▶ [TASK DESCRIPTION] Collect all lines containing the word "mean" from the data.

▶ [DATA RECORDS]

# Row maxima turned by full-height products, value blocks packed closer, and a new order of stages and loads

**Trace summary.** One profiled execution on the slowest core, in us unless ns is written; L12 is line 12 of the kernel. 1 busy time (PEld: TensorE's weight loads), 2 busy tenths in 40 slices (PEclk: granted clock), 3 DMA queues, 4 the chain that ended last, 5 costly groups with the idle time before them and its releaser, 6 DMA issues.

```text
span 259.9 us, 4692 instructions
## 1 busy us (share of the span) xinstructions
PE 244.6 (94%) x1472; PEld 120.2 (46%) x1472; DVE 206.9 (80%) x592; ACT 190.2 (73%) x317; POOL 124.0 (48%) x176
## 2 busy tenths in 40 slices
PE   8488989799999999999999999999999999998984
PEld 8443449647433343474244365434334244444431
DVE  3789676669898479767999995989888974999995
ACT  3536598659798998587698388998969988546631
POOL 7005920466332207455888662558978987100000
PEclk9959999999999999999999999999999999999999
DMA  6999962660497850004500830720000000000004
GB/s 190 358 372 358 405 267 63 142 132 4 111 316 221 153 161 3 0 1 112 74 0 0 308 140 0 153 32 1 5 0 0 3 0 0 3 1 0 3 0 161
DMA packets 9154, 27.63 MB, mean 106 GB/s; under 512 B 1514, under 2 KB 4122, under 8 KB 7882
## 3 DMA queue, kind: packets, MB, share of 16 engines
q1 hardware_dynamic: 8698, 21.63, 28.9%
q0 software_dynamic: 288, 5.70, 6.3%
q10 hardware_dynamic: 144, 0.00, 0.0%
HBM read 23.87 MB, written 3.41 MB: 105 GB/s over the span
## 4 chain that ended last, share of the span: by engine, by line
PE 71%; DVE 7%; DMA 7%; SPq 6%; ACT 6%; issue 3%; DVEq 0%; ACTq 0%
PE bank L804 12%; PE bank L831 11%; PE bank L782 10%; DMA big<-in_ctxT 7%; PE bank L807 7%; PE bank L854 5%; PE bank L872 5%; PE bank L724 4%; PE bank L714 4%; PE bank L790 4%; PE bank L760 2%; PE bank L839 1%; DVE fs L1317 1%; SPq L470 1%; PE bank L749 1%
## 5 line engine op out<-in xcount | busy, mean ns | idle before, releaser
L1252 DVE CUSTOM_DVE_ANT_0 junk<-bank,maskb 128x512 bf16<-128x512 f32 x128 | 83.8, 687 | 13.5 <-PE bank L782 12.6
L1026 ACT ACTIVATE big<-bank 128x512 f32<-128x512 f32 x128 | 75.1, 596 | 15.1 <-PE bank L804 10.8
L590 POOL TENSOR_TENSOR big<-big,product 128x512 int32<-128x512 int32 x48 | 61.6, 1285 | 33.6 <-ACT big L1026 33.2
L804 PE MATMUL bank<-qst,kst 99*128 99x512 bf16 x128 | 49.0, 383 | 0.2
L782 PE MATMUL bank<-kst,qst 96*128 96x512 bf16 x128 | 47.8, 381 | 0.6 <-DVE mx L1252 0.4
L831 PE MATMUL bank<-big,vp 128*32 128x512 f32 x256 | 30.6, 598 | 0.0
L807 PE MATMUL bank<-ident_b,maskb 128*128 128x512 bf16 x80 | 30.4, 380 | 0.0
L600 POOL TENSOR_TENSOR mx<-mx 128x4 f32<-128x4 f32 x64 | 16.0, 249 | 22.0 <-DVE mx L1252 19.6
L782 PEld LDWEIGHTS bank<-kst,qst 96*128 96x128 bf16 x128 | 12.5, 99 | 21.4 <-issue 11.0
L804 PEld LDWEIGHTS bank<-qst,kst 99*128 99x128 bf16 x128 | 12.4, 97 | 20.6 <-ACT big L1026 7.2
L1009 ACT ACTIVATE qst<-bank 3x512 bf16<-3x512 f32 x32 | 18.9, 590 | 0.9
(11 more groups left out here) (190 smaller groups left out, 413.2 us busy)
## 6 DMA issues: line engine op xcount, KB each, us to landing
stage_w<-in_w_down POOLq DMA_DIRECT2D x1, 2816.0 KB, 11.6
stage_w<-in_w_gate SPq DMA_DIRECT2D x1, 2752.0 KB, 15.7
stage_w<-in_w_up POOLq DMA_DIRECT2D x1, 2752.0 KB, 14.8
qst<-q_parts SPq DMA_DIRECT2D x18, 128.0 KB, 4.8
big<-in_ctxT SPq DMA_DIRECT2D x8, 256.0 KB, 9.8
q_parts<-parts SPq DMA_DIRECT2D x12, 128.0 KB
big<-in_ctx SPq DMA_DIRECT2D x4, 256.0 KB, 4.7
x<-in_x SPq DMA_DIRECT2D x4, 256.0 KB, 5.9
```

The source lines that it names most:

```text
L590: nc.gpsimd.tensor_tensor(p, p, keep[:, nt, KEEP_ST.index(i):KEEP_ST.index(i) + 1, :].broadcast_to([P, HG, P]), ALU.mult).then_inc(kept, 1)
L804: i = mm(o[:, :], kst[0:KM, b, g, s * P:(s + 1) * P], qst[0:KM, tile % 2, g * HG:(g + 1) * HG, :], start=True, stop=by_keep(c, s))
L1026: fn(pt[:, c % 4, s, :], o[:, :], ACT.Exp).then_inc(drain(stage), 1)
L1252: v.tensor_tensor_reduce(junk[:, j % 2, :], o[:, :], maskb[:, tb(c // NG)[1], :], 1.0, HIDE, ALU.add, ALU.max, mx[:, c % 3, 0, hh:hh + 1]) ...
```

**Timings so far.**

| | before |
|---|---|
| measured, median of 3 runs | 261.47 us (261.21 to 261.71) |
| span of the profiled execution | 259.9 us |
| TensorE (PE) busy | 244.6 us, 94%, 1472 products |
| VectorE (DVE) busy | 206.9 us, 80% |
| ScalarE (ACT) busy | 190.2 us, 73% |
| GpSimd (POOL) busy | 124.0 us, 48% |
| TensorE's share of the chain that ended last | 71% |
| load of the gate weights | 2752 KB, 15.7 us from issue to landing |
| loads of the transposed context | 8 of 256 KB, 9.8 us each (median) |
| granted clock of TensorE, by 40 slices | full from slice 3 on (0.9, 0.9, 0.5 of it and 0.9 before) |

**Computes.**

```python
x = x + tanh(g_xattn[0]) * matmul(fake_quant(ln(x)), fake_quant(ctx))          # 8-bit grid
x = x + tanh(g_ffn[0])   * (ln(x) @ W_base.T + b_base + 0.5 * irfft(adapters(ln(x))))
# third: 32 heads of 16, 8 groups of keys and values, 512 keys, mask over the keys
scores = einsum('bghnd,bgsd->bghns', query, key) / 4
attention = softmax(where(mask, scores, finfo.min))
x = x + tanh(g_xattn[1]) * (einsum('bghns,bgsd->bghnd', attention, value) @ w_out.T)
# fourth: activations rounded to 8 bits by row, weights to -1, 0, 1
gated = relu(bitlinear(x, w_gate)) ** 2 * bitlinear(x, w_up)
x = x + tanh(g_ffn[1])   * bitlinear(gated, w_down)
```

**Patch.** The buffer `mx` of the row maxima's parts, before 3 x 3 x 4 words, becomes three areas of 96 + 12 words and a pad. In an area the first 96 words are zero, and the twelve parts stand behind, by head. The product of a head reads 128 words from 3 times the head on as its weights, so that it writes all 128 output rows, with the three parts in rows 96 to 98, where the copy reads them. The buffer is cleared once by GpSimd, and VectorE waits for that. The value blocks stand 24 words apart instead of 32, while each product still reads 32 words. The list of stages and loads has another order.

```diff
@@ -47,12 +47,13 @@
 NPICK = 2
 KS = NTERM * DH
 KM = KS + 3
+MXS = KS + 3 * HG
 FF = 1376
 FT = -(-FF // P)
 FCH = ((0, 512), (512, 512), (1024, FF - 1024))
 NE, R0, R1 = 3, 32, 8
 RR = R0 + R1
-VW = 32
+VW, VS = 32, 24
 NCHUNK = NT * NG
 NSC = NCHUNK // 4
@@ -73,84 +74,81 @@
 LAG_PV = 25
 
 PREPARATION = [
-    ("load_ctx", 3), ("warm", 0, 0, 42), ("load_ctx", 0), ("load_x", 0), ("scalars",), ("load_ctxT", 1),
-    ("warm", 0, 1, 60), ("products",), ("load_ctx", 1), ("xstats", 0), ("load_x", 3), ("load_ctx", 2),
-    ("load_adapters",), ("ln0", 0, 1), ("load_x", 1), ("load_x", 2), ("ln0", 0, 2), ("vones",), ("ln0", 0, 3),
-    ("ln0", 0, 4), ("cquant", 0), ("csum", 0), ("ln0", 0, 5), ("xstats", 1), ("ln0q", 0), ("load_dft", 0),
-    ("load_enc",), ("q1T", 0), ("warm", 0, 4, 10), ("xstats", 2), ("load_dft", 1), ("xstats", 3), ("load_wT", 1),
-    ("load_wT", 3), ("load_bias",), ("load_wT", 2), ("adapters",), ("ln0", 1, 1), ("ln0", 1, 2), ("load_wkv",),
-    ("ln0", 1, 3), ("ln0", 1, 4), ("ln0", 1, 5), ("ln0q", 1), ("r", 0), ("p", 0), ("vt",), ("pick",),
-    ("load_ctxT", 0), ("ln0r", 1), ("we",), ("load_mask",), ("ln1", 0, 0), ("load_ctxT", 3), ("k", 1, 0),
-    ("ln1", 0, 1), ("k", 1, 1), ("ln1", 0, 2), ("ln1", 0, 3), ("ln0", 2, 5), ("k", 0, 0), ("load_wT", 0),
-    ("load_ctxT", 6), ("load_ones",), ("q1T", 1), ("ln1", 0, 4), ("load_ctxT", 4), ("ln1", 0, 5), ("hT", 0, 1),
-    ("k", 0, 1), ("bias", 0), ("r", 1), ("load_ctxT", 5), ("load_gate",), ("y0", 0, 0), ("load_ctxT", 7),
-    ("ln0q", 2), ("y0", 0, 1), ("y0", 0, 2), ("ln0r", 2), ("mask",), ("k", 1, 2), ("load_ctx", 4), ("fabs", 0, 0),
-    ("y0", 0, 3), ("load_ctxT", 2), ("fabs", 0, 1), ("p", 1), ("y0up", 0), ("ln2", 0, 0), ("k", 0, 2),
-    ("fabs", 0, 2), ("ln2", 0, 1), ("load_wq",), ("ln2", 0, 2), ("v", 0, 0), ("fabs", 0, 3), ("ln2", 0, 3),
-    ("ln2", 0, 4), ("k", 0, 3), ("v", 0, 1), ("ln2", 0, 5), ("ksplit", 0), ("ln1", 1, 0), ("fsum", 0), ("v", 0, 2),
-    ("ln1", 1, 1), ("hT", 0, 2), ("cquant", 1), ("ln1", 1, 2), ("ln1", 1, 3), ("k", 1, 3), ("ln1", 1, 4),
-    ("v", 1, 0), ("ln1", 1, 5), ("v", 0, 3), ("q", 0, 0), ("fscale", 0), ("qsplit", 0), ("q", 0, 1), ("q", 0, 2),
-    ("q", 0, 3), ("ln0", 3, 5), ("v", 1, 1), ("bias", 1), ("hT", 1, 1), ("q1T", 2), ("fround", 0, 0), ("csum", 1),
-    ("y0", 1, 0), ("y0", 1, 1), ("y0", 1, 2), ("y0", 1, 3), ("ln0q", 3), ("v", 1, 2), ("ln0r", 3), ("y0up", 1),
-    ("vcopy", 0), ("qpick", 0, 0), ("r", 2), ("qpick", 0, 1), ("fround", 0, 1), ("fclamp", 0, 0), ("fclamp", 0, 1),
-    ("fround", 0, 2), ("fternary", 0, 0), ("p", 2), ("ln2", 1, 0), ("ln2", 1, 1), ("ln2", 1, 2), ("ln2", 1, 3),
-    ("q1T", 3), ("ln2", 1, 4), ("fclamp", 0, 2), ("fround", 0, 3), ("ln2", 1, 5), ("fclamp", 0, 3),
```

▶ [EXERCISE RESPONSE]
DMA packets 9154, 27.63 MB, mean 106 GB/s; under 512 B 1514, under 2 KB 4122, under 8 KB 7882
## 5 line engine op out<-in xcount | busy, mean ns | idle before, releaser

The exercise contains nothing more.